Muckraking is an exercise in futility. The exposés get published, the authors may or may not get rewarded for their research and risk-taking, the evil-doers might have to slow down. But in due course the evil-doers resume rolling merrily along and the expose achieved nothing. 

Consider the Prozac example. Two years after Eli Lilly began marketing the first “Selective Serotonin Reuptake Inhibitor” antidepressant, St. Martin’s Press — a major publishing house — brought out “Toxic Psychiatry” by Peter Breggin, MD.  The book exposed pro-corporate bias in the FDA drug-approval process and listed the known adverse effects of SSRIs. (There was no data on the long-term risks, obviously.)

Breggin was not a lone voice crying in the wilderness. In 1997 Harvard University Press brought out “The Anti-Depressant Era” by David Healy, which exposed how Lilly had covertly been marketing “Clinical Depression” as a widespread medical disorder. (We’d been making this point in the AVA, meaning the alone to the alone). Maybe Breggin and Healy, with their barrage of negative facts and serious warnings, cost Lilly a few sales. But as of 2018, when last the CDC released its data (and before the pandemic pushed rates up) nearly 18% of all adult women in the US were on antidepressants — and just over 8% of men.

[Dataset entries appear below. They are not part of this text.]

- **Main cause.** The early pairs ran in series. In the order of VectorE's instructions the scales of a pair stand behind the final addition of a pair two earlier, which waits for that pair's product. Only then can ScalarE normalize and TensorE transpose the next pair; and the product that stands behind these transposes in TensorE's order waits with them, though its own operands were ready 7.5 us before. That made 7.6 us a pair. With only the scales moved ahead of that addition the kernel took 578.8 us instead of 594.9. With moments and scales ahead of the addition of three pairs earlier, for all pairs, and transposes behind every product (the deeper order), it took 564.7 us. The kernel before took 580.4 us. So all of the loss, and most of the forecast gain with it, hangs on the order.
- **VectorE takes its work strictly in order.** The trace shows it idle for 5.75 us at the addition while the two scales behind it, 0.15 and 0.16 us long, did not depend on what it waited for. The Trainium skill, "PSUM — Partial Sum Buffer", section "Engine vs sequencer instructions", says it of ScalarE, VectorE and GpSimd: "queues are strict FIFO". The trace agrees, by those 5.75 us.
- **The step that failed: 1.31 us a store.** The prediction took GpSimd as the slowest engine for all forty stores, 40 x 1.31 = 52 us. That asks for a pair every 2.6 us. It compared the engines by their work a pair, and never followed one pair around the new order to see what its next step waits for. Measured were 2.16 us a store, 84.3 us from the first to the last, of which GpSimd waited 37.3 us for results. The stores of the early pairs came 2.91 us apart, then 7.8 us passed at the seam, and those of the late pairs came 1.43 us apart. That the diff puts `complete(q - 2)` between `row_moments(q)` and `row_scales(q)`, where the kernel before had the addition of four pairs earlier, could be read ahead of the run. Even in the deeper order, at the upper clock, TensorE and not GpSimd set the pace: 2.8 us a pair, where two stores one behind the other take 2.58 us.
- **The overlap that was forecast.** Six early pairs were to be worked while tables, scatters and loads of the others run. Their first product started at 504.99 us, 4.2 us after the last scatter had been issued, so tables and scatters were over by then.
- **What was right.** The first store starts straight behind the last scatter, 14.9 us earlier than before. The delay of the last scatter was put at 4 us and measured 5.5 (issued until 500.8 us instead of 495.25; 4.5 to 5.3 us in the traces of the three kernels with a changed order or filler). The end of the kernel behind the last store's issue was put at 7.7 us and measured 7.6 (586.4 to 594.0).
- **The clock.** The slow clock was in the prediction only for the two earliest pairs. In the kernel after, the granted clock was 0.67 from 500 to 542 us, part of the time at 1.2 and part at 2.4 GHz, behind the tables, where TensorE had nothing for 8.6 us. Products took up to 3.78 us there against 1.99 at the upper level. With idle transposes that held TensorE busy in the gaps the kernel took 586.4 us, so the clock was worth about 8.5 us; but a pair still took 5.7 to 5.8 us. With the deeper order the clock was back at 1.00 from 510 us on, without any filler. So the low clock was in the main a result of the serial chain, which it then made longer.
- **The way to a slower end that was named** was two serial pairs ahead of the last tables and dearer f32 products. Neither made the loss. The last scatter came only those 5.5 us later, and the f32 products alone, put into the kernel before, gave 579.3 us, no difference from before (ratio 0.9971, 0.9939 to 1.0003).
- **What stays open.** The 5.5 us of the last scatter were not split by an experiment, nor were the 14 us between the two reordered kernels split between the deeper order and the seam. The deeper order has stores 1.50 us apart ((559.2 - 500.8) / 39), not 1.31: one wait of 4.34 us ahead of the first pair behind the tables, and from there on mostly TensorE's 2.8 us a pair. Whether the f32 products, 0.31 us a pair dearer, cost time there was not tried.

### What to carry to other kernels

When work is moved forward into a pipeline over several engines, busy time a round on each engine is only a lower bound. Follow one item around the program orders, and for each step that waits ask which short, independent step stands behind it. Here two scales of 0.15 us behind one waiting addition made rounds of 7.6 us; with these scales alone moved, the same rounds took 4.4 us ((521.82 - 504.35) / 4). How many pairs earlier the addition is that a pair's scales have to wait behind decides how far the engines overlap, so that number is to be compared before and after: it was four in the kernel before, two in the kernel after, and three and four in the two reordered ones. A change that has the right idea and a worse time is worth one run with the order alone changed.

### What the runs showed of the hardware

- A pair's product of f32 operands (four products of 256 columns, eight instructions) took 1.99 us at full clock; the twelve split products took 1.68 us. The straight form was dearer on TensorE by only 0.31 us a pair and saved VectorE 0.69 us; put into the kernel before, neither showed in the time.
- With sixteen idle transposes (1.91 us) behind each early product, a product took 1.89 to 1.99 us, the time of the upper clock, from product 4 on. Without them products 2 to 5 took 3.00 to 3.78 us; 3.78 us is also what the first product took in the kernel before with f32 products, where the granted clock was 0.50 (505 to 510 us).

“Why Your Antidepressants Seem to Stop Working — and What to Do” was the hed on a recent Wall St. Journal piece. Reporter Andrea Petersen led with the same active voice:  ”You’ve been on the same antidepressant for years. Then suddenly, the medication seems to stop working,” 

For old time’s sake I read on: “Symptoms such as persistent sadness and a loss of interest in favorite activities resurge. Identifying the right solution can be difficult and largely trial-and-error: Some patients may need a higher dose of the same medication, while others may need to try a new drug or a new combination of drugs, doctors say.”

Nothing had changed, although Ms Petersen seemed to think she was onto a newly emerging pattern:  ”There are no statistics on how frequently antidepressants seem to suddenly fail in people who had been doing well on them,” she wrote. “But psychiatrists say they see it fairly regularly. 

 “‘It is a real phenomenon,’ says Charles B. Nemeroff, chair of the department of psychiatry and behavioral sciences at the University of Texas at Austin’s Dell Webb Medical School and president of the Anxiety and Depression Association of America.”

A real phenomenon that’s as old as the marketing of Prozac. Eli Lilly funded the studies establishing the safety and efficacy of Prozac — and didn’t have to share data from studies in which Prozac failed. That’s how the drug-approval process works. 

Petersen tells us,  ”Scientists aren’t certain exactly why psychiatric drugs appear to lose effectiveness for some patients.” (Meaning, after all these years they can’t quite measure the impact of that bombs they dropped in people’s brains.) “ There’s some evidence that long-term antidepressant treatment may reduce the number of serotonin receptors in the brain, says Dr. Nemeroff.”  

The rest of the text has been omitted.